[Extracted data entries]
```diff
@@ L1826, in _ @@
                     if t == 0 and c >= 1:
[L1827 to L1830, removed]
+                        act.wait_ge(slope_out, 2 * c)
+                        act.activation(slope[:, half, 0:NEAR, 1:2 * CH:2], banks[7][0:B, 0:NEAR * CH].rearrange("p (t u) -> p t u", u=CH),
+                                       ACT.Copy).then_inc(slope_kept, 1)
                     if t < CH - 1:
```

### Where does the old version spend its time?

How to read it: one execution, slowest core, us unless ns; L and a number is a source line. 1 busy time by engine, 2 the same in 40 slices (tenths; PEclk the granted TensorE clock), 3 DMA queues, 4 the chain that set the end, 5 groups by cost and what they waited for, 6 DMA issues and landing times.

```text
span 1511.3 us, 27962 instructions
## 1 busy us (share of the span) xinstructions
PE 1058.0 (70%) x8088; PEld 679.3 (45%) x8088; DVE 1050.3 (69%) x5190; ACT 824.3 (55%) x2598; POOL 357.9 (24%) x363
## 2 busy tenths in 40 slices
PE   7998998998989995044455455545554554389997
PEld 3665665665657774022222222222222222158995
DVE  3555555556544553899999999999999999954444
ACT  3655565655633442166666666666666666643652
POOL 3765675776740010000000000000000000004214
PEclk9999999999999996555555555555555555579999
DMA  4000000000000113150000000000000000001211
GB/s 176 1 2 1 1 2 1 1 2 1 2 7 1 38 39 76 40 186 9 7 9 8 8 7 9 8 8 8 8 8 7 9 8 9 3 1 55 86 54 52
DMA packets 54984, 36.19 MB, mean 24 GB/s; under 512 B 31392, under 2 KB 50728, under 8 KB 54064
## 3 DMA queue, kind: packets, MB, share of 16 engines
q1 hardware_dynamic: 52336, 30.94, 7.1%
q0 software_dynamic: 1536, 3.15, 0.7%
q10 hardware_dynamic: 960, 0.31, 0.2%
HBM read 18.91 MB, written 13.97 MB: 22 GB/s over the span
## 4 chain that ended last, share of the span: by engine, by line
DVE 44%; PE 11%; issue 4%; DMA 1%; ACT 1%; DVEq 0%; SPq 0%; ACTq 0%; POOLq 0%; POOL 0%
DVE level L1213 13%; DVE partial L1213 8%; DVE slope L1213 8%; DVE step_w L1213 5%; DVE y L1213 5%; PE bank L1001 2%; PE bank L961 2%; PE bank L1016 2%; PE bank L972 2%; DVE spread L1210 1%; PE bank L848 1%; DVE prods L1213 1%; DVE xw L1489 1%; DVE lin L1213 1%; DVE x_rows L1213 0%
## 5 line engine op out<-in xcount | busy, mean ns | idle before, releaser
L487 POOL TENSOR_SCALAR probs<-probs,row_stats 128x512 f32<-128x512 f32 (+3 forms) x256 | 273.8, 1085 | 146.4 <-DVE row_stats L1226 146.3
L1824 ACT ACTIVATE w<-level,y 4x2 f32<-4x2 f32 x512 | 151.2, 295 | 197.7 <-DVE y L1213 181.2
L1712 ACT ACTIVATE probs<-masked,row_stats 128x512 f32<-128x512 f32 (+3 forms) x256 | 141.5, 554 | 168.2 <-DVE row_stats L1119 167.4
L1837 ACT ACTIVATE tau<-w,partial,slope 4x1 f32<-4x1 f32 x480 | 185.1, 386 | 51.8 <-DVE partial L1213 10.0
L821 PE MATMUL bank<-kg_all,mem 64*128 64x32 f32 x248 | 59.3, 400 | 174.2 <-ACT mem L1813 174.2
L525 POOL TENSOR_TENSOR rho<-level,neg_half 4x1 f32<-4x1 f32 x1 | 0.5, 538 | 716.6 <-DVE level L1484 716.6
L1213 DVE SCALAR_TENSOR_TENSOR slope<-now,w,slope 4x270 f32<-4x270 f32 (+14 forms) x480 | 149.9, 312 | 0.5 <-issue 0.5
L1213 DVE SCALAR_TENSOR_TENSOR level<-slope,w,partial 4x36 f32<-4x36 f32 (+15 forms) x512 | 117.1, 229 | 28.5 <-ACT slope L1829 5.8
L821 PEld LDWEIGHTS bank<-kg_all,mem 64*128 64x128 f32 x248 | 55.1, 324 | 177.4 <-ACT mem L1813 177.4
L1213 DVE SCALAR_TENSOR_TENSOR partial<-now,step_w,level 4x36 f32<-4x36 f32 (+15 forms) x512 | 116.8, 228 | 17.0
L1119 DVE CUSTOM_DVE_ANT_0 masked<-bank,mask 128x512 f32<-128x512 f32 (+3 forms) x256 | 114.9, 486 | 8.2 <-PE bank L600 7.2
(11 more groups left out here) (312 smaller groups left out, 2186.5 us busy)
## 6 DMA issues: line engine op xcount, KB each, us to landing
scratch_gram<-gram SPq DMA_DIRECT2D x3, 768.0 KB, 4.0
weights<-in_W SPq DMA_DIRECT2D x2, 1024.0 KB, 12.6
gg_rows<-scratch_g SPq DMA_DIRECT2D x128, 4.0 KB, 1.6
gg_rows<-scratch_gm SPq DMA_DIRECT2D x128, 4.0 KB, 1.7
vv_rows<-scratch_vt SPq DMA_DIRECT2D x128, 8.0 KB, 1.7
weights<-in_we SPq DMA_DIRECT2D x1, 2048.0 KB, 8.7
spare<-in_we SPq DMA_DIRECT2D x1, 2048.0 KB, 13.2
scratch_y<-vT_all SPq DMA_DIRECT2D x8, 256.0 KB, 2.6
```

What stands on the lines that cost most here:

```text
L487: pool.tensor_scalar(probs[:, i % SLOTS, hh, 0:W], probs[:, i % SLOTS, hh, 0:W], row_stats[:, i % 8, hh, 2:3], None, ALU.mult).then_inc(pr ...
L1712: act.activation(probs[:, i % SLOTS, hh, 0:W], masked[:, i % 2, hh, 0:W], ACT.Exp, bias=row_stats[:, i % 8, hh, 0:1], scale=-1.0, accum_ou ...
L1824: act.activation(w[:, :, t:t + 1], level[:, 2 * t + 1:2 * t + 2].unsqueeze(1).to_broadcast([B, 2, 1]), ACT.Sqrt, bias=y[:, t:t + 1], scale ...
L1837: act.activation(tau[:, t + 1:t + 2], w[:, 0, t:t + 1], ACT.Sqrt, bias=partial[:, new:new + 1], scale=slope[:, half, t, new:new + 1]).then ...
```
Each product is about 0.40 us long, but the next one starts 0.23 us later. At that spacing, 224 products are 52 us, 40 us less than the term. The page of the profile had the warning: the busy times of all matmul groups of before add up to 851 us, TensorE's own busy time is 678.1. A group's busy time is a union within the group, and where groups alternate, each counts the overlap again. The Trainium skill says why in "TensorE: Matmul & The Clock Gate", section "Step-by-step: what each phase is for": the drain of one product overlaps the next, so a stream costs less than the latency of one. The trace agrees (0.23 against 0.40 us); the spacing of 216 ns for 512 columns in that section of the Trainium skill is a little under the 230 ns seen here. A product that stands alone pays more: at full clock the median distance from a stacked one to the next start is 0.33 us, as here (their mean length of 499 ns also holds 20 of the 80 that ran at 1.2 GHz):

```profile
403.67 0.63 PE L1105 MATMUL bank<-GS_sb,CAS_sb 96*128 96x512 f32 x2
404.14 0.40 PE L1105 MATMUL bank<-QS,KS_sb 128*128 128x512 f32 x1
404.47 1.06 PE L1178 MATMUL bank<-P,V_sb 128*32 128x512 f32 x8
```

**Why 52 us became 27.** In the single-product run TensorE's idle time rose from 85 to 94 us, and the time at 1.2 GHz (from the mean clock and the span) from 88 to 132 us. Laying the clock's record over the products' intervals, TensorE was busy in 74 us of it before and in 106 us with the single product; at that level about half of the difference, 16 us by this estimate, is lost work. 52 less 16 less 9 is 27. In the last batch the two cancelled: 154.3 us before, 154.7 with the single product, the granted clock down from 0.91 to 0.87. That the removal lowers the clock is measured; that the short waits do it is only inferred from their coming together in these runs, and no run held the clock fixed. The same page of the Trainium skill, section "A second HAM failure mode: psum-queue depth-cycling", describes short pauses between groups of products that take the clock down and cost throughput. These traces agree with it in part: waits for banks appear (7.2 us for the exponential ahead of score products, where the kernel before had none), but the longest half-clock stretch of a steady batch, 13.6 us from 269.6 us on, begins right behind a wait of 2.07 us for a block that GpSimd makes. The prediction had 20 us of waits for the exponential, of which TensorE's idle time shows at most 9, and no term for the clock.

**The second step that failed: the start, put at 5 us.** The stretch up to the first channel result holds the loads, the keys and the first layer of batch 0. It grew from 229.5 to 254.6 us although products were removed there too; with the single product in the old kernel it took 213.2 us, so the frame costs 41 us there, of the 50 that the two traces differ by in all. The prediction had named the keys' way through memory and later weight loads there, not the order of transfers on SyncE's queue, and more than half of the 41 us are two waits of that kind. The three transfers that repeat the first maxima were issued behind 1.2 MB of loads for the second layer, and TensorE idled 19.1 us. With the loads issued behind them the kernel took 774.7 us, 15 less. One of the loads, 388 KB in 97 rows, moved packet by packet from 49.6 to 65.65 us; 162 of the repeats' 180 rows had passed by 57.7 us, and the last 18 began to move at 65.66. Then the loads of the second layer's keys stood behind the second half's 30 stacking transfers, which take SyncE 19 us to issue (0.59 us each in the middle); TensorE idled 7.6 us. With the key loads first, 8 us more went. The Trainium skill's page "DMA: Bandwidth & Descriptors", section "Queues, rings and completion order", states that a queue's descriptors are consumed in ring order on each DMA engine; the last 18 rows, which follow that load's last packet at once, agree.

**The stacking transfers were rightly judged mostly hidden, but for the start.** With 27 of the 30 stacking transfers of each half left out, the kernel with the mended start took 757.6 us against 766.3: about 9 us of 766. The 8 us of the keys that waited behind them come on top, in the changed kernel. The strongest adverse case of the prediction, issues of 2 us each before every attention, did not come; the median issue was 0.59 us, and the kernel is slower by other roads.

### [EXERCISE OBJECTIVE]
Please state how many lines in the entries include the string "forms", giving no more than the number.

### [WRITTEN REPLY]
6